# What is needed:
From the records below, copy out exactly the lines from the one containing "## Forecast, written ahead of the run" to the one containing "The kernel now needs 1.2% less time.", both included. Add nothing else.

[Data excerpts]

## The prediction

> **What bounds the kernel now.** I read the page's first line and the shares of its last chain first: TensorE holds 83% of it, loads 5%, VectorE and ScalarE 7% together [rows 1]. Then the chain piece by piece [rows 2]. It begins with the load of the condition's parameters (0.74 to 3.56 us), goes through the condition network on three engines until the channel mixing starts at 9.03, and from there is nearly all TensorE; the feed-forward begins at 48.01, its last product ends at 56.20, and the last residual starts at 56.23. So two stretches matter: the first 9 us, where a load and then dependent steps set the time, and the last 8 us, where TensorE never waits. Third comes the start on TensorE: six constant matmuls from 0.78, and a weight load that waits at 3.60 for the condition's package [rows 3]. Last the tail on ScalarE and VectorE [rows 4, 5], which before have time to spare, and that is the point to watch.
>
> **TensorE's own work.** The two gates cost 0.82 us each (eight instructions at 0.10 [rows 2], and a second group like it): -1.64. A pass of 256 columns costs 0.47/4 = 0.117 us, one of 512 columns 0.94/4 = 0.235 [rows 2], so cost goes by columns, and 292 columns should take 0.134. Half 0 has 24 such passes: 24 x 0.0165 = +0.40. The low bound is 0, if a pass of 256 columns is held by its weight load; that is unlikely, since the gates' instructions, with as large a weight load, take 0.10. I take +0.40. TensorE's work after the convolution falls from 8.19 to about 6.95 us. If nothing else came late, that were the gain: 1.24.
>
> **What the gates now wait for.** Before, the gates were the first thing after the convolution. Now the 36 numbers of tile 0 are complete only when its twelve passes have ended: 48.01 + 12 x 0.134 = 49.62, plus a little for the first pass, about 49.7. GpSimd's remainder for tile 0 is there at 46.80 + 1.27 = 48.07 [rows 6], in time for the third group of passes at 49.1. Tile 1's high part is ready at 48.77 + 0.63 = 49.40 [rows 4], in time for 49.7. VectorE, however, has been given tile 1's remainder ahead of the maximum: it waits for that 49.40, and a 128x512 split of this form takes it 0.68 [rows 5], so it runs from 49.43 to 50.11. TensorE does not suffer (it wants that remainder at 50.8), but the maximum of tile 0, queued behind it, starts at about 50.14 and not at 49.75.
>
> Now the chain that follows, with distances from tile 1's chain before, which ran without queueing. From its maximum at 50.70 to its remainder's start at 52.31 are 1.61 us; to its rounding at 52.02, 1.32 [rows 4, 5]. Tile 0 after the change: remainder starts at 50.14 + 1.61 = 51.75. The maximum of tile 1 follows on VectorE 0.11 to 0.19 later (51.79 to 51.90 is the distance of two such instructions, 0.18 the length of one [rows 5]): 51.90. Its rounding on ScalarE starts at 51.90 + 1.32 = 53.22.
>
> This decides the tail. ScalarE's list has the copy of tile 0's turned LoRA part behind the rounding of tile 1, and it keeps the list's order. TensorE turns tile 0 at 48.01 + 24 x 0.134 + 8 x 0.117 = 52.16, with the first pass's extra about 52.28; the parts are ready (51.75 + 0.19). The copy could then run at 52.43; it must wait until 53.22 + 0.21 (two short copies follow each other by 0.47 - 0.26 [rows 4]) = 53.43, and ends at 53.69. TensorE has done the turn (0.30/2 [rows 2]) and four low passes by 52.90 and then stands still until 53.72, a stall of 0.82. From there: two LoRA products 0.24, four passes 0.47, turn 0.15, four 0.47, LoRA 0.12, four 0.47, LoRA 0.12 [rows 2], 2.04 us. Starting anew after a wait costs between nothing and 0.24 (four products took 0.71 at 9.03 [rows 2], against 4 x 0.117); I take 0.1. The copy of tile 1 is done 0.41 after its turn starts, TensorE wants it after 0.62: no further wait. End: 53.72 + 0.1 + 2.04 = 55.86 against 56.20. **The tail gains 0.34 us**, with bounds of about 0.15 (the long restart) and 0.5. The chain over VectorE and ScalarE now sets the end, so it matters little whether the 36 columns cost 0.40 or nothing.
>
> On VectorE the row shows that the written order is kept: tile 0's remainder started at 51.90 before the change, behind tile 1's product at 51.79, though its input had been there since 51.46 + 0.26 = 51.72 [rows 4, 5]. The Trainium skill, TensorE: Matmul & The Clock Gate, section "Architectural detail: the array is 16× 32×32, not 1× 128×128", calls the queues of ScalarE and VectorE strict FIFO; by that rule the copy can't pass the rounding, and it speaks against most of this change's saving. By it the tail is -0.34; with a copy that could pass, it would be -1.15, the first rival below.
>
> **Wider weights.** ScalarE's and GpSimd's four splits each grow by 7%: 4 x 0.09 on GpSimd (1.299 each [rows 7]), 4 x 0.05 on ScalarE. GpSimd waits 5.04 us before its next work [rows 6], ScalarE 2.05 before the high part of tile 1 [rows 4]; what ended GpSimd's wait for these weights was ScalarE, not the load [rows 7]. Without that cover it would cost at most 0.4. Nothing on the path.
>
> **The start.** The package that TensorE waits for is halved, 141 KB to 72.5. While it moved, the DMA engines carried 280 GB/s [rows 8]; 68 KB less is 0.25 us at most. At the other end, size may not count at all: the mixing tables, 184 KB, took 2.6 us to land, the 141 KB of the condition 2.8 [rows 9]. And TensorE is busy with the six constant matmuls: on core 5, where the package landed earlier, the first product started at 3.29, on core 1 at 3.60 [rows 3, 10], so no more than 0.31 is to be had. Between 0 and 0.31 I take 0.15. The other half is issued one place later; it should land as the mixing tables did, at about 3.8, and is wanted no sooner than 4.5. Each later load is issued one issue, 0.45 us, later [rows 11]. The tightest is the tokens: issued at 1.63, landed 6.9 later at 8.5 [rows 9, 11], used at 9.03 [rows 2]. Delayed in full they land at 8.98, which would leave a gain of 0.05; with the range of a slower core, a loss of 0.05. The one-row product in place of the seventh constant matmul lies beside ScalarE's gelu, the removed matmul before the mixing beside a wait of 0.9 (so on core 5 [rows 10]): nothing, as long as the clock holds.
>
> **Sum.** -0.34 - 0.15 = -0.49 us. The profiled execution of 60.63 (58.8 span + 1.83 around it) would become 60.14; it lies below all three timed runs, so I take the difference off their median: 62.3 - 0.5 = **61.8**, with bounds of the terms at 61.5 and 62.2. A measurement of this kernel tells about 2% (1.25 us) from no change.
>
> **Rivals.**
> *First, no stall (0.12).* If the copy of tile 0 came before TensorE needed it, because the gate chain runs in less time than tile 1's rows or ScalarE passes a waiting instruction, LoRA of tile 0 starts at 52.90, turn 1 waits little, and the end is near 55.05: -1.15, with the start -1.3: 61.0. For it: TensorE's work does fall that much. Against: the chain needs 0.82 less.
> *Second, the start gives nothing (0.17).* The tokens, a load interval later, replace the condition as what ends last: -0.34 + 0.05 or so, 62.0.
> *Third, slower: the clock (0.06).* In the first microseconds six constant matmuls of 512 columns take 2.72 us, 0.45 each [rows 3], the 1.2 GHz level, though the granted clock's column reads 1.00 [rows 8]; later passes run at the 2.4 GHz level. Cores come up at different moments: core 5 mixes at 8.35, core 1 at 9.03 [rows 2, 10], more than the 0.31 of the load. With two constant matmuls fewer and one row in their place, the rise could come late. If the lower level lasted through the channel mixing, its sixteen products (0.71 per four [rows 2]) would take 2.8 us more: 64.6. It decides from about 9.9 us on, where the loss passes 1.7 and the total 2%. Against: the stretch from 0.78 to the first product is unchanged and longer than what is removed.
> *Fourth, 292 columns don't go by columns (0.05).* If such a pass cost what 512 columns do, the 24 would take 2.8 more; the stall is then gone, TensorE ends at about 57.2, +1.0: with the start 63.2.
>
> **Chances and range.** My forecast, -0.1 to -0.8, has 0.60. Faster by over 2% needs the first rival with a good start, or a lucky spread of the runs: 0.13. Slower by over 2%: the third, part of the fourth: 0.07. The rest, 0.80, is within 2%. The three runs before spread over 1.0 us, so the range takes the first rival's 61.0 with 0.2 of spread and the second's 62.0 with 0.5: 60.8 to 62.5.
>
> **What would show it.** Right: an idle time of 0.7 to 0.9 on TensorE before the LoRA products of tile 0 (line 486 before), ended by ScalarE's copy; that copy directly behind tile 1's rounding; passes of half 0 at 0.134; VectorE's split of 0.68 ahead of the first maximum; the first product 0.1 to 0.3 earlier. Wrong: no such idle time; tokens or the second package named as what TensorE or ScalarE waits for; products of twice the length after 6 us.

...

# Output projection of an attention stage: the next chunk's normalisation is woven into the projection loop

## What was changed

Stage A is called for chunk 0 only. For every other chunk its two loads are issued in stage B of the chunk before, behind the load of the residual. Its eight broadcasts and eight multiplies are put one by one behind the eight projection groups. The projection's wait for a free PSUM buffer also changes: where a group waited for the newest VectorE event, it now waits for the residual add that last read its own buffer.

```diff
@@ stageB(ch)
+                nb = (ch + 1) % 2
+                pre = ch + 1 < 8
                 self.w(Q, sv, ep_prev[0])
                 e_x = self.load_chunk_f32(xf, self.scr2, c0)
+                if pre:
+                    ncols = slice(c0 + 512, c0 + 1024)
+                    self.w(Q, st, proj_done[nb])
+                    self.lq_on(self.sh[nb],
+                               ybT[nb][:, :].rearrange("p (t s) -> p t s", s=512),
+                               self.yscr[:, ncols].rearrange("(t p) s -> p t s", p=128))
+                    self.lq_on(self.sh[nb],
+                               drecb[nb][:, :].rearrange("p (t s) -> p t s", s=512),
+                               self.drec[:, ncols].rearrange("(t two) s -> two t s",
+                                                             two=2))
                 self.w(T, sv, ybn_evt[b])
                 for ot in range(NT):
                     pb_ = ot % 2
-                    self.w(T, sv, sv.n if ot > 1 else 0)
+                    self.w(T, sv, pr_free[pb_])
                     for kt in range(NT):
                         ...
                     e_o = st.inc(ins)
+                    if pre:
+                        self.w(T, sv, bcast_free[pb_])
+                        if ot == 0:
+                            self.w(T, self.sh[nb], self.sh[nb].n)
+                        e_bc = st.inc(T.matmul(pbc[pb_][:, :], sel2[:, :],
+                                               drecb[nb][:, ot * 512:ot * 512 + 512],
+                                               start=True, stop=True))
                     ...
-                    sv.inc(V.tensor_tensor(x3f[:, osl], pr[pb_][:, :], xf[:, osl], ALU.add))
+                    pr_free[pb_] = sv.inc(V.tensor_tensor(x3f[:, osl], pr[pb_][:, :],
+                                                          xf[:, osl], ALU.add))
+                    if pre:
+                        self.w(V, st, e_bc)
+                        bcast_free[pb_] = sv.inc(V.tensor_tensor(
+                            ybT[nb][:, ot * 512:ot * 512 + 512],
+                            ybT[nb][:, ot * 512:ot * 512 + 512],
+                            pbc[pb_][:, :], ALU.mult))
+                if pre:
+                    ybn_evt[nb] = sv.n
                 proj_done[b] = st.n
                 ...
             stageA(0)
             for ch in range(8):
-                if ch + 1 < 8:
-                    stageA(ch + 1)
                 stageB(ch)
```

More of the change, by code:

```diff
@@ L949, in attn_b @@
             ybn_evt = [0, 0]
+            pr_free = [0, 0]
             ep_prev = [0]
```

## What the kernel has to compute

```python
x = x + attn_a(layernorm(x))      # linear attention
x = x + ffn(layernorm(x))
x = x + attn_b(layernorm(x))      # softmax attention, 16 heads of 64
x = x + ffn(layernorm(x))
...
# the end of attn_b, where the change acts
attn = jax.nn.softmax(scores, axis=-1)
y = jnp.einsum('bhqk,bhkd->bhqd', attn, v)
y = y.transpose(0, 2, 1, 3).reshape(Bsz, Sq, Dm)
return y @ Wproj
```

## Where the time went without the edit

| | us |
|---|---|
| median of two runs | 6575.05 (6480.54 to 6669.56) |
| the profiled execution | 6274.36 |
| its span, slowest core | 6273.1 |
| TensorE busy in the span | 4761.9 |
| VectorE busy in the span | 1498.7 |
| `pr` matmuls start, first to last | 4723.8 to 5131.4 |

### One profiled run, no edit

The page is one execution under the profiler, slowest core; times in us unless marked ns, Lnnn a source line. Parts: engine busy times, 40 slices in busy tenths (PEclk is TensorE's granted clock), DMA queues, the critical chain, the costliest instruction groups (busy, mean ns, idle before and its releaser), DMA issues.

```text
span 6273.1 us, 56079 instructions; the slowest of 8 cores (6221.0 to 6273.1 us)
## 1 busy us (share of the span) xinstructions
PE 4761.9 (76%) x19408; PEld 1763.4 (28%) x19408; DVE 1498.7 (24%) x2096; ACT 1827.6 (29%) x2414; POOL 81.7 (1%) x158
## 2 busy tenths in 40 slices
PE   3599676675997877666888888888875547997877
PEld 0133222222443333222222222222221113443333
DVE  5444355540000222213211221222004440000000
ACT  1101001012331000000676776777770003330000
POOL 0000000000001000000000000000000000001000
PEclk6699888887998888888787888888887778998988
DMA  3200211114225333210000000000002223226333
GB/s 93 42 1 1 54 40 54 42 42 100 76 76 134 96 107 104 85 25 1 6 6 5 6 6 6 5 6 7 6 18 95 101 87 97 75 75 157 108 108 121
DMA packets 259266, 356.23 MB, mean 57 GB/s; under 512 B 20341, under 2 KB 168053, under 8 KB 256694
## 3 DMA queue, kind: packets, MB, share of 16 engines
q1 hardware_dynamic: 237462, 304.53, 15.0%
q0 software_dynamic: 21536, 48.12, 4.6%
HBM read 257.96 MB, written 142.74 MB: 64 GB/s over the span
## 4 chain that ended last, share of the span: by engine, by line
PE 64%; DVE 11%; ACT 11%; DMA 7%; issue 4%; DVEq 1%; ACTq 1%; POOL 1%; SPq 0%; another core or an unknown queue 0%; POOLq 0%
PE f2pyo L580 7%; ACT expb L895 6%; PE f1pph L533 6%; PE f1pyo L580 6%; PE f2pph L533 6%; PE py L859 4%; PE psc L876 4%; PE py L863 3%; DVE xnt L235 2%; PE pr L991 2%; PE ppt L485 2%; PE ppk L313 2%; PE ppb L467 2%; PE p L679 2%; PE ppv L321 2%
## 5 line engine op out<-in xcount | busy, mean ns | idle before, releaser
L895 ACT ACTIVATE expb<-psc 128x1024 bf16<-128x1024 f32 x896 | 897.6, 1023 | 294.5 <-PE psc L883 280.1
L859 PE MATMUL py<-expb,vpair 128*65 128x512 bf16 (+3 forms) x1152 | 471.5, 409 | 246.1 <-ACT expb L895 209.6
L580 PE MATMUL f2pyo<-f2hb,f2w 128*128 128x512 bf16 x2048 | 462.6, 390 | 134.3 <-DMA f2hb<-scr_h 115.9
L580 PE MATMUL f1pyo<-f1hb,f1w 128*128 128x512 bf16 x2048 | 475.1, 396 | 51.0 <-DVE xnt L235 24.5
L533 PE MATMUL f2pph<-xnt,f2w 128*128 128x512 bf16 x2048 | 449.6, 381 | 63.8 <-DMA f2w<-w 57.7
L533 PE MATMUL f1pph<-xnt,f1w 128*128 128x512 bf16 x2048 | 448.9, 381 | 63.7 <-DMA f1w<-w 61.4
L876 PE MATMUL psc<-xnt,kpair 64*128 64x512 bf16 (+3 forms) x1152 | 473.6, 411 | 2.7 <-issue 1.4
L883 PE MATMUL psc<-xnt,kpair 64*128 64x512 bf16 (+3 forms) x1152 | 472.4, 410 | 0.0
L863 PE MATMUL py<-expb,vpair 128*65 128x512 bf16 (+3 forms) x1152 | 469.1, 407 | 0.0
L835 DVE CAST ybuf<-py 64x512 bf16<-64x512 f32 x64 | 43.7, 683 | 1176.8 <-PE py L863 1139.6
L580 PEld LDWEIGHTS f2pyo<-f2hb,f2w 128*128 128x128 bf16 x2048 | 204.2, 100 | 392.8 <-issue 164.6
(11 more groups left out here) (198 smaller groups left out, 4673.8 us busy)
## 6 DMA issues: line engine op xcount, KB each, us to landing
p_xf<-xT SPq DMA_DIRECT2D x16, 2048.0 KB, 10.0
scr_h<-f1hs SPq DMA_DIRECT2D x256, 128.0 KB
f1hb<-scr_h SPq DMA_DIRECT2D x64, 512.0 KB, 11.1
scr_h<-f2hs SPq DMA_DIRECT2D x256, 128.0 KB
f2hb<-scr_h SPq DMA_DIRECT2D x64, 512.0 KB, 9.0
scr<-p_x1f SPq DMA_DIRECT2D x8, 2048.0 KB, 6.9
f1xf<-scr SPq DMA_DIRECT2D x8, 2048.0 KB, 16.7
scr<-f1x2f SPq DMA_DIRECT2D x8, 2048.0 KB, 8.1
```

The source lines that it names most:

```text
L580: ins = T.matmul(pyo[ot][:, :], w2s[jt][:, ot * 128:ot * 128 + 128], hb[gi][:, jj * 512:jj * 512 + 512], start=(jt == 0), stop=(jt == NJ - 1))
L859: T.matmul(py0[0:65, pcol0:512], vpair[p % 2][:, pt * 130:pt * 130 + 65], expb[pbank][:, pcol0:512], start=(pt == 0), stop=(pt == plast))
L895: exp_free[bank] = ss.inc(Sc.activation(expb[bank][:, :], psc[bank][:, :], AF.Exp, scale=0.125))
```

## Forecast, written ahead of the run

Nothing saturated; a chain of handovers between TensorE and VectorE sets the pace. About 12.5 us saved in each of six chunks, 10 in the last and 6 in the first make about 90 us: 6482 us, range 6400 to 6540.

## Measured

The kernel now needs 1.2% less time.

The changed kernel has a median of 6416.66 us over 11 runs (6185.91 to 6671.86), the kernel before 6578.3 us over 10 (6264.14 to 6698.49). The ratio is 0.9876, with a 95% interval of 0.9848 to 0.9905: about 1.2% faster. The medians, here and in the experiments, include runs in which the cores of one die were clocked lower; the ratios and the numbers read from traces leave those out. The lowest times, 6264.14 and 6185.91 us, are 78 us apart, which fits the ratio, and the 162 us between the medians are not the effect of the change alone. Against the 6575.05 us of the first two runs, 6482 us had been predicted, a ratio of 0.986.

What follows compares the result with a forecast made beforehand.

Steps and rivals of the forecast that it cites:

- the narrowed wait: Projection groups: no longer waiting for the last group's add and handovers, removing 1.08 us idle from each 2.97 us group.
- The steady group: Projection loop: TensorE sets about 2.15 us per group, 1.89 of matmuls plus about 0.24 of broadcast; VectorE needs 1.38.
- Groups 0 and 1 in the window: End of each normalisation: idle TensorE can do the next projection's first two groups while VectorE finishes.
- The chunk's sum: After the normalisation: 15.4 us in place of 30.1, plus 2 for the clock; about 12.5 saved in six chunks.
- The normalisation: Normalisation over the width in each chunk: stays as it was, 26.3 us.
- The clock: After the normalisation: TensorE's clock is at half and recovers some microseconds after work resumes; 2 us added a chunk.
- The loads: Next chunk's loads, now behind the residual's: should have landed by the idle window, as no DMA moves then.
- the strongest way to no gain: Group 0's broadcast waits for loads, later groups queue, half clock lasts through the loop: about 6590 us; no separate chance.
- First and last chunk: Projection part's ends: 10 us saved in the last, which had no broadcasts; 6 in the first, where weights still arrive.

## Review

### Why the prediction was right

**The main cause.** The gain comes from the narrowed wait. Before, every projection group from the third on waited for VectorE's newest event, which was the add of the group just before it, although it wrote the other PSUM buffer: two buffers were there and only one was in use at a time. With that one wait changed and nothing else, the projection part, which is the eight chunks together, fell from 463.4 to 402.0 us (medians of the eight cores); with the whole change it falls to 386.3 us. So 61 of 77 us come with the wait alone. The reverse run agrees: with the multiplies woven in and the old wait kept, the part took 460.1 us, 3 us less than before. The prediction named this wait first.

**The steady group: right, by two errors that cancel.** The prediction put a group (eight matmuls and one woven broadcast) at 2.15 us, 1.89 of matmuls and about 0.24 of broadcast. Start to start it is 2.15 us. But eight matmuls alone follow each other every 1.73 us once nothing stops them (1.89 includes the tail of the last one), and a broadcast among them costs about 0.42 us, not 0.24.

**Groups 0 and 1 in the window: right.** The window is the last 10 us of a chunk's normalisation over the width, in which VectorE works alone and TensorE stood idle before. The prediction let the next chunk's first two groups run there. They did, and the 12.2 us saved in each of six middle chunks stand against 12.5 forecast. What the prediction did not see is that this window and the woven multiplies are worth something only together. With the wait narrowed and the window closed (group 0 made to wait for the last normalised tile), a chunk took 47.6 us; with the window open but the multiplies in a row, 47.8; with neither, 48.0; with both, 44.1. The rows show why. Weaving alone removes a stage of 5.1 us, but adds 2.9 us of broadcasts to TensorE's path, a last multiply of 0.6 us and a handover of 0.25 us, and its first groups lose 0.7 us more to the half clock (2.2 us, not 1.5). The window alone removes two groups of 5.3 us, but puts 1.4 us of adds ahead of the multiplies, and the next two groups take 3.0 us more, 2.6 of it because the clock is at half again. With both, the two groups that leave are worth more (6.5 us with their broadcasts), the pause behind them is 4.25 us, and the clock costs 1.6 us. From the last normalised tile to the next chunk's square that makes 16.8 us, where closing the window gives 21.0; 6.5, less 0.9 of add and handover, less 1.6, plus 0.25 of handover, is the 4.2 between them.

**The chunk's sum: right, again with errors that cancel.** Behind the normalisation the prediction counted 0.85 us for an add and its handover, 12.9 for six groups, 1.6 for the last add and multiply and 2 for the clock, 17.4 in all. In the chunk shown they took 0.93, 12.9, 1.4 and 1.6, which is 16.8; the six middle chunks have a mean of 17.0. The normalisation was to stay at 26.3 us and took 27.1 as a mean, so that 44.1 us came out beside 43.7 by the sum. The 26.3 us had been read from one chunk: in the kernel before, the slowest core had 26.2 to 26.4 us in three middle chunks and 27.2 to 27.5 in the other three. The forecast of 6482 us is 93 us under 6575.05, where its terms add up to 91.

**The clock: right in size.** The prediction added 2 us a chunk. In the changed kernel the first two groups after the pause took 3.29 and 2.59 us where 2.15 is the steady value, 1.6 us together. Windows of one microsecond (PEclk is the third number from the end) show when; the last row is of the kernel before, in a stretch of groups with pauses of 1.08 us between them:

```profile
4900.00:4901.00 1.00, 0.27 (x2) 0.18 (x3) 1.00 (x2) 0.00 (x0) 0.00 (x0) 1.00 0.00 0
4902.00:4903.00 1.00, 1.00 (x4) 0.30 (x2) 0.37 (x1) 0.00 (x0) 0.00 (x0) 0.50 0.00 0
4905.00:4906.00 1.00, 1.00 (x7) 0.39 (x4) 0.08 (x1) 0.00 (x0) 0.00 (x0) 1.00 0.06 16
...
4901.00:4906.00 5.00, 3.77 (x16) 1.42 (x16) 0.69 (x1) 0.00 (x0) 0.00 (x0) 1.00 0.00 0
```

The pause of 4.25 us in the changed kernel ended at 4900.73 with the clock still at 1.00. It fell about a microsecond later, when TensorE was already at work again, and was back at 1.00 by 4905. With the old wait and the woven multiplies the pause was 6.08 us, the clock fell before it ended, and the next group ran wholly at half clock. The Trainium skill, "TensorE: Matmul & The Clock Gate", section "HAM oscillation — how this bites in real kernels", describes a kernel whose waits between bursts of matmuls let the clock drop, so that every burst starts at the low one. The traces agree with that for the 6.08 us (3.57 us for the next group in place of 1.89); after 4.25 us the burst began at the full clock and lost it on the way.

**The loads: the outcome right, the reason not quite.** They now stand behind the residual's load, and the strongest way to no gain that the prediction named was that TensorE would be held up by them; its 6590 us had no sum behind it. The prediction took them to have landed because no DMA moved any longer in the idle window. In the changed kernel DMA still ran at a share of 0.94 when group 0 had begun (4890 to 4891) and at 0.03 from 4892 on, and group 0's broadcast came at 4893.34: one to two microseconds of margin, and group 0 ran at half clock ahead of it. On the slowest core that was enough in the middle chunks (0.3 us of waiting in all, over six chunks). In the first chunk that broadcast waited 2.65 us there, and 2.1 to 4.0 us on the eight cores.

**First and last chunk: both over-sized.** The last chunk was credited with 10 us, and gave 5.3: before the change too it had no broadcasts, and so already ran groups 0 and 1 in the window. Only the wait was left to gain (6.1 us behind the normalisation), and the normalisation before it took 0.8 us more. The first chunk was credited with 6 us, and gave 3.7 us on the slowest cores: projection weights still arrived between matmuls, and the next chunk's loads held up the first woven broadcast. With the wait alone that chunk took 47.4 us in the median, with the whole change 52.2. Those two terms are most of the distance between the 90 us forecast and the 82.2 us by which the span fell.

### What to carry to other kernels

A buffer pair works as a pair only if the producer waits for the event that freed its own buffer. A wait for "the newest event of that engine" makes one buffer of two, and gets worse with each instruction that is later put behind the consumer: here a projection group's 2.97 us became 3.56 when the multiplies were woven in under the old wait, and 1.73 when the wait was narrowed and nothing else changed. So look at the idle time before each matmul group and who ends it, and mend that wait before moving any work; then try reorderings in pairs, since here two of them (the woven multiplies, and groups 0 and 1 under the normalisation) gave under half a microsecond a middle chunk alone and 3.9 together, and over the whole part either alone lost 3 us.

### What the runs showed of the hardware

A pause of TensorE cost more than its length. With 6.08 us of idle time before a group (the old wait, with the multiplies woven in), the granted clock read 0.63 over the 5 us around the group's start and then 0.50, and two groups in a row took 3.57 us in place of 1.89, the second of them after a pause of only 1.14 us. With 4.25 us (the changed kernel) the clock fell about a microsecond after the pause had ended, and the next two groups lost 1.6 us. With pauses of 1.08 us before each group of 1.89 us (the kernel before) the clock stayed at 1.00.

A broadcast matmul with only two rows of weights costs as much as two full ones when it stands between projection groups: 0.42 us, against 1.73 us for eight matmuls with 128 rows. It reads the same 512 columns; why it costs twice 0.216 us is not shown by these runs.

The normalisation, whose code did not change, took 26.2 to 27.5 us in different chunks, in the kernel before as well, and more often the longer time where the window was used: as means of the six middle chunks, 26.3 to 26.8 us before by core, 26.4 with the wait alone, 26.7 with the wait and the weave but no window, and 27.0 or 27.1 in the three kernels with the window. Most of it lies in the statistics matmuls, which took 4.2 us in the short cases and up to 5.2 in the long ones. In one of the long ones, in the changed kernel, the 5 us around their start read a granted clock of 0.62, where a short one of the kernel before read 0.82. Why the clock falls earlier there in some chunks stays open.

# Exercise output:
## Forecast, written ahead of the run

Nothing saturated; a chain of handovers between TensorE and VectorE sets the pace. About 12.5 us saved in each of six chunks, 10 in the last and 6 in the first make about 90 us: 6482 us, range 6400 to 6540.

## Measured

The kernel now needs 1.2% less time.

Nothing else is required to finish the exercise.